An entire day at the festival + not a ton of sleep + 700 acres of land means your feet are going to be very tired. Even if you’re physically fit, it can be exhausting to be on the move, in the heat, so much. Opt for boots or sneakers with good arch support.
Close to 100,000 people attend Bonnaroo each year. Expect crowds and lines. There will be lines to get through security, to buy food, to get water, and to use the bathrooms. But everyone is, for the most part, in good spirits despite that fact. Should you ever need some space, it’s easy enough to find; the areas toward the back of stages tend to be much mellower.
Certain branded tents and stages inside the venue are graced with the most precious of festival rarities: air-conditioning. Head to the Bonnaroo Cinema, where movies and television are screened and cold air is blasted. Visit Snake & Jake’s Christmas Club Barn, where you can sip on cocktails and cool off.

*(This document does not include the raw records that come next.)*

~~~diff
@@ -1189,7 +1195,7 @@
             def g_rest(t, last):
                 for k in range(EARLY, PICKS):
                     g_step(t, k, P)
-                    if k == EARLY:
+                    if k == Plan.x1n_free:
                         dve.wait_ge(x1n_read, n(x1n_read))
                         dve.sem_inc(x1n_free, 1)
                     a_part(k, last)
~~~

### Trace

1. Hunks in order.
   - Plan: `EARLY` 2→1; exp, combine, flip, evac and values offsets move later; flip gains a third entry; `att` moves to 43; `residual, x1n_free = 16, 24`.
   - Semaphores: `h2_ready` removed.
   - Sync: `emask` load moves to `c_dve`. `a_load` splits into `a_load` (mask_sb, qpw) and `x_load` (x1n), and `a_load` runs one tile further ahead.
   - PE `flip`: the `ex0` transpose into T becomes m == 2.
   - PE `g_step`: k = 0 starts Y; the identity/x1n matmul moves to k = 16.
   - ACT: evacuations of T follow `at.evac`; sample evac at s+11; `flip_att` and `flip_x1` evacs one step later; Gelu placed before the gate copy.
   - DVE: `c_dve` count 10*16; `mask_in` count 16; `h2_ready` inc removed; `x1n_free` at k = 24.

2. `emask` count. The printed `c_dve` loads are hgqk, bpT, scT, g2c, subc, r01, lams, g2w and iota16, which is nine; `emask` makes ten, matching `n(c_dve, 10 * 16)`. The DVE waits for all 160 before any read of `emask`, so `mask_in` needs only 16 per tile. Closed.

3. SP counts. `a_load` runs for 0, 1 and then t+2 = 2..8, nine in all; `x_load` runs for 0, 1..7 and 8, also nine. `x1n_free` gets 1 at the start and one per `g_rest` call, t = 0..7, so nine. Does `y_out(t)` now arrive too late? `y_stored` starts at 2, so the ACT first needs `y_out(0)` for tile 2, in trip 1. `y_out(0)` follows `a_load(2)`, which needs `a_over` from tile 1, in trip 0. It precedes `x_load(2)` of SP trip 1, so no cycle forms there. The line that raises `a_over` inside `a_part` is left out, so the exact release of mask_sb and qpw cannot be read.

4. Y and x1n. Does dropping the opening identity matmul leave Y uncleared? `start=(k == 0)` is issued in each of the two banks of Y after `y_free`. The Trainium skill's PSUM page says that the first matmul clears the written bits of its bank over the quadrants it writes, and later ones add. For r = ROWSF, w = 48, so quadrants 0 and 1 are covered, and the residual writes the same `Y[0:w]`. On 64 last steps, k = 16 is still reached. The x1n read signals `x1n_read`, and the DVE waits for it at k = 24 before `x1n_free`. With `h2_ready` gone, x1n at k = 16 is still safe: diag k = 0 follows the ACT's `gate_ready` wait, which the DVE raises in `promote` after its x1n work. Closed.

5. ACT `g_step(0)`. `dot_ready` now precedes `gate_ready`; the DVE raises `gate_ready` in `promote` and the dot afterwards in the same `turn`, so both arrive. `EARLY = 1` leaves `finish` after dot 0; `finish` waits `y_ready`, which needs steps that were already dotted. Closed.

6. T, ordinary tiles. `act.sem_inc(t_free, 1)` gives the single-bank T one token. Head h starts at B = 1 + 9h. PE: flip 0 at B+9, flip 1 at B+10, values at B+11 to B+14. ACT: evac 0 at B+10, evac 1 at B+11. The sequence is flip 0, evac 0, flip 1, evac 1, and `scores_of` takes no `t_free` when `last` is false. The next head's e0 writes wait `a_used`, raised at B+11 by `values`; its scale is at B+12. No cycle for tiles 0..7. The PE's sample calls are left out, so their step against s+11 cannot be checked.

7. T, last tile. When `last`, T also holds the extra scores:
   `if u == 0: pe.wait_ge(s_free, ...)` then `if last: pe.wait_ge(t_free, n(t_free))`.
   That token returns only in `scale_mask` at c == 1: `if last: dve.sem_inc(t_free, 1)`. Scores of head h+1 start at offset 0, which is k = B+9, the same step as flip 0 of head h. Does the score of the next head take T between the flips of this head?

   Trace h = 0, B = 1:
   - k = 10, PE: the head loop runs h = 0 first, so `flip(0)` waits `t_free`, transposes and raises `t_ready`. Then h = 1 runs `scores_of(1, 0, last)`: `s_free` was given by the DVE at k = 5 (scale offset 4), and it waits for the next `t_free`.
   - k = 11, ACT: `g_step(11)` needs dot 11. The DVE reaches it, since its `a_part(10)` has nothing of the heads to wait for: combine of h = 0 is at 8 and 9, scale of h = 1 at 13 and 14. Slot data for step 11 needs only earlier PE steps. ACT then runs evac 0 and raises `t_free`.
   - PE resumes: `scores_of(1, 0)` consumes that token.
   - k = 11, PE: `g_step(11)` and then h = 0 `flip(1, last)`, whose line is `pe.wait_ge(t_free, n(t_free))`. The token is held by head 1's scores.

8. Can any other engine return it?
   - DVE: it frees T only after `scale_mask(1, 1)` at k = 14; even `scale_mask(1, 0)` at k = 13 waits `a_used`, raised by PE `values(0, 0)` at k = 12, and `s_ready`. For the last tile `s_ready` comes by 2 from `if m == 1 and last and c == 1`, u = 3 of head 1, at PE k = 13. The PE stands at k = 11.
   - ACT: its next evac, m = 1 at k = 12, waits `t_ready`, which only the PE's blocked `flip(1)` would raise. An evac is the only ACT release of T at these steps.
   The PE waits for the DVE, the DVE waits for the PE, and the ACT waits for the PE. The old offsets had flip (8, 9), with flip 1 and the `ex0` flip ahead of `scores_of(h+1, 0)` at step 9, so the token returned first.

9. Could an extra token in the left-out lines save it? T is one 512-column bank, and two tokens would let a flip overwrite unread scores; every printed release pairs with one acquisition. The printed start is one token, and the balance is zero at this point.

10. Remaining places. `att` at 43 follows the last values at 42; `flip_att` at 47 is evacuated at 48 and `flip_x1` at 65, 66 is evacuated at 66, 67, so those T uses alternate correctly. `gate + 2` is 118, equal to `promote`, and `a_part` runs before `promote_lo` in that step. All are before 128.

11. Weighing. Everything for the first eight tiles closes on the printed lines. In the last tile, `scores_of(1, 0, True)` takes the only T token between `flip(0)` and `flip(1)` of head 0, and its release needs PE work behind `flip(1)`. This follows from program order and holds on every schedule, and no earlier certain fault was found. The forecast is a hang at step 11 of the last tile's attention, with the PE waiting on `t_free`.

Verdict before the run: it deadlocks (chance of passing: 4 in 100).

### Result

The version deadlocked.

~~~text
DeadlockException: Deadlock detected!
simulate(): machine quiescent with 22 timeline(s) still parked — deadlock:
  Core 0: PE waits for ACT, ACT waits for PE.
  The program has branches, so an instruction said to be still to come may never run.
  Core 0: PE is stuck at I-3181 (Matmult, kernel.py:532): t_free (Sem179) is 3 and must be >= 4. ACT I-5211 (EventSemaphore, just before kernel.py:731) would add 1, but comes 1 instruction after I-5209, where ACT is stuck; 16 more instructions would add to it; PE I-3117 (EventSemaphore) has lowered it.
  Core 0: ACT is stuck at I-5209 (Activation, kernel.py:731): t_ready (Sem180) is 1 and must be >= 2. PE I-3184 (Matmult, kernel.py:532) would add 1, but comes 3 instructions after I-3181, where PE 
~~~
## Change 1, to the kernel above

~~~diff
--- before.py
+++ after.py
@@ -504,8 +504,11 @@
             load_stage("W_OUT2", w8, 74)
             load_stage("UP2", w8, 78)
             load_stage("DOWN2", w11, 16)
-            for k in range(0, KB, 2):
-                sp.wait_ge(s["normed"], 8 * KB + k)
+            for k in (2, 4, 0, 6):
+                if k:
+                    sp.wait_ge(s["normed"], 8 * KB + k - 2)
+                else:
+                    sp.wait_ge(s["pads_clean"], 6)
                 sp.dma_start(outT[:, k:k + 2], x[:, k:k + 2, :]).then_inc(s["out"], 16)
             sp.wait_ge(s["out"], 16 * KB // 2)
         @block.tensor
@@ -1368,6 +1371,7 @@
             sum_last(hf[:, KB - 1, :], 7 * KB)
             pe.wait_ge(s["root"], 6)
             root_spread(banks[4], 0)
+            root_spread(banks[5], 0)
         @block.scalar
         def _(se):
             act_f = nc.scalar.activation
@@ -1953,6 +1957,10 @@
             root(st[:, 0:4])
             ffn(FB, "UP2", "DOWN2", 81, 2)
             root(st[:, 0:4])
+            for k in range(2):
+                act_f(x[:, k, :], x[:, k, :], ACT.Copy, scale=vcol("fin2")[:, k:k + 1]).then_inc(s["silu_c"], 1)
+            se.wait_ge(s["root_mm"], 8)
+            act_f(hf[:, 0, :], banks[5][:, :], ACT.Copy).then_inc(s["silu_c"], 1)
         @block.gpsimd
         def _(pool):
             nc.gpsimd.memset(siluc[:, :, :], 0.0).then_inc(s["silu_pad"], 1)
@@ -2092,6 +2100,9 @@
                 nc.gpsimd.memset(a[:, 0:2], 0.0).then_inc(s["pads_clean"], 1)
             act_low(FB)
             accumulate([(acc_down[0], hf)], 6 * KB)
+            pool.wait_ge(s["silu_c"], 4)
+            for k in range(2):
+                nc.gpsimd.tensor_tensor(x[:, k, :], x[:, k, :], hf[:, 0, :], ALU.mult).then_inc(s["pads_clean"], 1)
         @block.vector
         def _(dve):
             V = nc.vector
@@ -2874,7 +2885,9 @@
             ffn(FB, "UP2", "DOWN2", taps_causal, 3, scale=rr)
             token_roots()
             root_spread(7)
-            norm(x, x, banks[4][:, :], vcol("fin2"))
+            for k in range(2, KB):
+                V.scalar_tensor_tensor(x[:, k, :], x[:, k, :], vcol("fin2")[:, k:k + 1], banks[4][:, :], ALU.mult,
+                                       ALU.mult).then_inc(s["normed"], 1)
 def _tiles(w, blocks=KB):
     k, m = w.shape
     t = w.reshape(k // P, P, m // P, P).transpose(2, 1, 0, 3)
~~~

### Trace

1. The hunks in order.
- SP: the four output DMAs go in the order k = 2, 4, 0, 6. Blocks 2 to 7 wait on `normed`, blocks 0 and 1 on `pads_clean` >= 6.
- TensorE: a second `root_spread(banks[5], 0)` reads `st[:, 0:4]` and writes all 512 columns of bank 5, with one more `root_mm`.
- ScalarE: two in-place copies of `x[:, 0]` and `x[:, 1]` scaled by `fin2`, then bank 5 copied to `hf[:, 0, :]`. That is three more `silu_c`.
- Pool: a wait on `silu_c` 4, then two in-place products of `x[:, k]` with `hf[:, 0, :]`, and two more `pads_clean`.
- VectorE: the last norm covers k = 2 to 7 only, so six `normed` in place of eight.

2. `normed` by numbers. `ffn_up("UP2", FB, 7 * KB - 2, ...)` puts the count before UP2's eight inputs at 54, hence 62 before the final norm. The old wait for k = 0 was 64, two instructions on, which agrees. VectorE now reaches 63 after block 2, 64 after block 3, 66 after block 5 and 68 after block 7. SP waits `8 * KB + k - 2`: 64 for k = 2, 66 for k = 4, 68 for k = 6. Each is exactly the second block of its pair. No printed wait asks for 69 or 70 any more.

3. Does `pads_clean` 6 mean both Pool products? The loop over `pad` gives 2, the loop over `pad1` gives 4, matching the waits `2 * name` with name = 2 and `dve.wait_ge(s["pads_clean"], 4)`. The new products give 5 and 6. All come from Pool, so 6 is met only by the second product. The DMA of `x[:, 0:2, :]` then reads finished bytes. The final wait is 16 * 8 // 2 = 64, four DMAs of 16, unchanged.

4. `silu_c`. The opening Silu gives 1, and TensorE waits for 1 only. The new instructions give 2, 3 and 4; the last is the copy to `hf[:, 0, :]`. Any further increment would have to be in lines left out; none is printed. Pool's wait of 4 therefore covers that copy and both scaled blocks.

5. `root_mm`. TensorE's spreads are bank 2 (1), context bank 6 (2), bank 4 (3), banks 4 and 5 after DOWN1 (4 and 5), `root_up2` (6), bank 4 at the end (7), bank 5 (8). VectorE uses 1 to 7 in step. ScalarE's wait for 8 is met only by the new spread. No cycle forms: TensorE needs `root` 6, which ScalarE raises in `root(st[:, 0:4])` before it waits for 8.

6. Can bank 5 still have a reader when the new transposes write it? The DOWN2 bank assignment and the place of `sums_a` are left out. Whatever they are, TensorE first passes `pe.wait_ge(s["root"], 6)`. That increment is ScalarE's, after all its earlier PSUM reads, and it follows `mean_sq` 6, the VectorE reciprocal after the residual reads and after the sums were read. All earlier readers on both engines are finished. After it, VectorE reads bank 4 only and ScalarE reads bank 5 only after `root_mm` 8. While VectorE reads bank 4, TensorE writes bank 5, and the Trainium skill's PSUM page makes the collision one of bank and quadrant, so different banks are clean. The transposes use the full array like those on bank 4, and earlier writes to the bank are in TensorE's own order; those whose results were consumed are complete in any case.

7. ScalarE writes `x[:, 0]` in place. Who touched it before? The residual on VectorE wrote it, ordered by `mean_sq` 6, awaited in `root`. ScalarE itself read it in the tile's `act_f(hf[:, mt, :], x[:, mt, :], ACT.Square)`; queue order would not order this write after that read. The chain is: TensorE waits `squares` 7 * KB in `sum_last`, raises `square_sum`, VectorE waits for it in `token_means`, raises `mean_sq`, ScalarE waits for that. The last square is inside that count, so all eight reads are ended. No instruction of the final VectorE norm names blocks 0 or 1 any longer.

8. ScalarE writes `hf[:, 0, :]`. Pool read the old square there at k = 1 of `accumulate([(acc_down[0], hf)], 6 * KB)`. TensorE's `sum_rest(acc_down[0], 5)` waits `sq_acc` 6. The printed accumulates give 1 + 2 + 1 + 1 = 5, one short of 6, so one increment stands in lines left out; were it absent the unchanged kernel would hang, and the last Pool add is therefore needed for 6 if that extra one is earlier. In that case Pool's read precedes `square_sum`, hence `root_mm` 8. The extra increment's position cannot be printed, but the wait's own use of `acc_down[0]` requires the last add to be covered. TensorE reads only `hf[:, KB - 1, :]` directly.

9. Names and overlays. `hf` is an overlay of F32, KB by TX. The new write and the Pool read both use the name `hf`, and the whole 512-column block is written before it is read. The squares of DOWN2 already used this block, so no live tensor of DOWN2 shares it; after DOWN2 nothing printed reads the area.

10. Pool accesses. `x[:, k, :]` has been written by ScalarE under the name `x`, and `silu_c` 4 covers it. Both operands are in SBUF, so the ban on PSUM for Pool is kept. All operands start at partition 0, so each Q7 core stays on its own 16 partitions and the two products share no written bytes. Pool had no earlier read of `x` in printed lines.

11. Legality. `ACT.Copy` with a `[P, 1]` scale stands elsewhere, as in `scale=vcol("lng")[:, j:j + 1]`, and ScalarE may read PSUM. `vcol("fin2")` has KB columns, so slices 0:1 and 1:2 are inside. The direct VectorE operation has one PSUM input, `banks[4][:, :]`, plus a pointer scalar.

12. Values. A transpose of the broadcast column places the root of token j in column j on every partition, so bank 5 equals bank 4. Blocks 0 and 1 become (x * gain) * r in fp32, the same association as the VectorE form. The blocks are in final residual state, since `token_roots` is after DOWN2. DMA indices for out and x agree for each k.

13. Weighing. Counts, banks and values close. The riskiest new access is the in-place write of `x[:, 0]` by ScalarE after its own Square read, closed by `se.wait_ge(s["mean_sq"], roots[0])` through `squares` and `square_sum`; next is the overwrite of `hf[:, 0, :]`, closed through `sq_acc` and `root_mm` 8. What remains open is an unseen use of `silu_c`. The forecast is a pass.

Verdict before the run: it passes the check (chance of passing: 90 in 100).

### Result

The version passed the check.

Though it’s been evolving over the years, Bonnaroo is still one of the most “hippie”-minded festivals of the bunch. Attendees are all about good vibes, sharing, and having a good time. Make friends with those camping around you, when you’re waiting in lines, and when you’re packing in to get to the front of your favourite band’s set. It will pay off in dividends.
What, you aren’t accustomed to seeing people wearing nothing but a smile and a sparkly cape? You find that fairy costume complete with wings and pouch of fairy dust surprising? Well, get ready for it. Bonnaroo attendees tend to throw caution to the wind, so you'd best put that guard down and let your freak flag fly.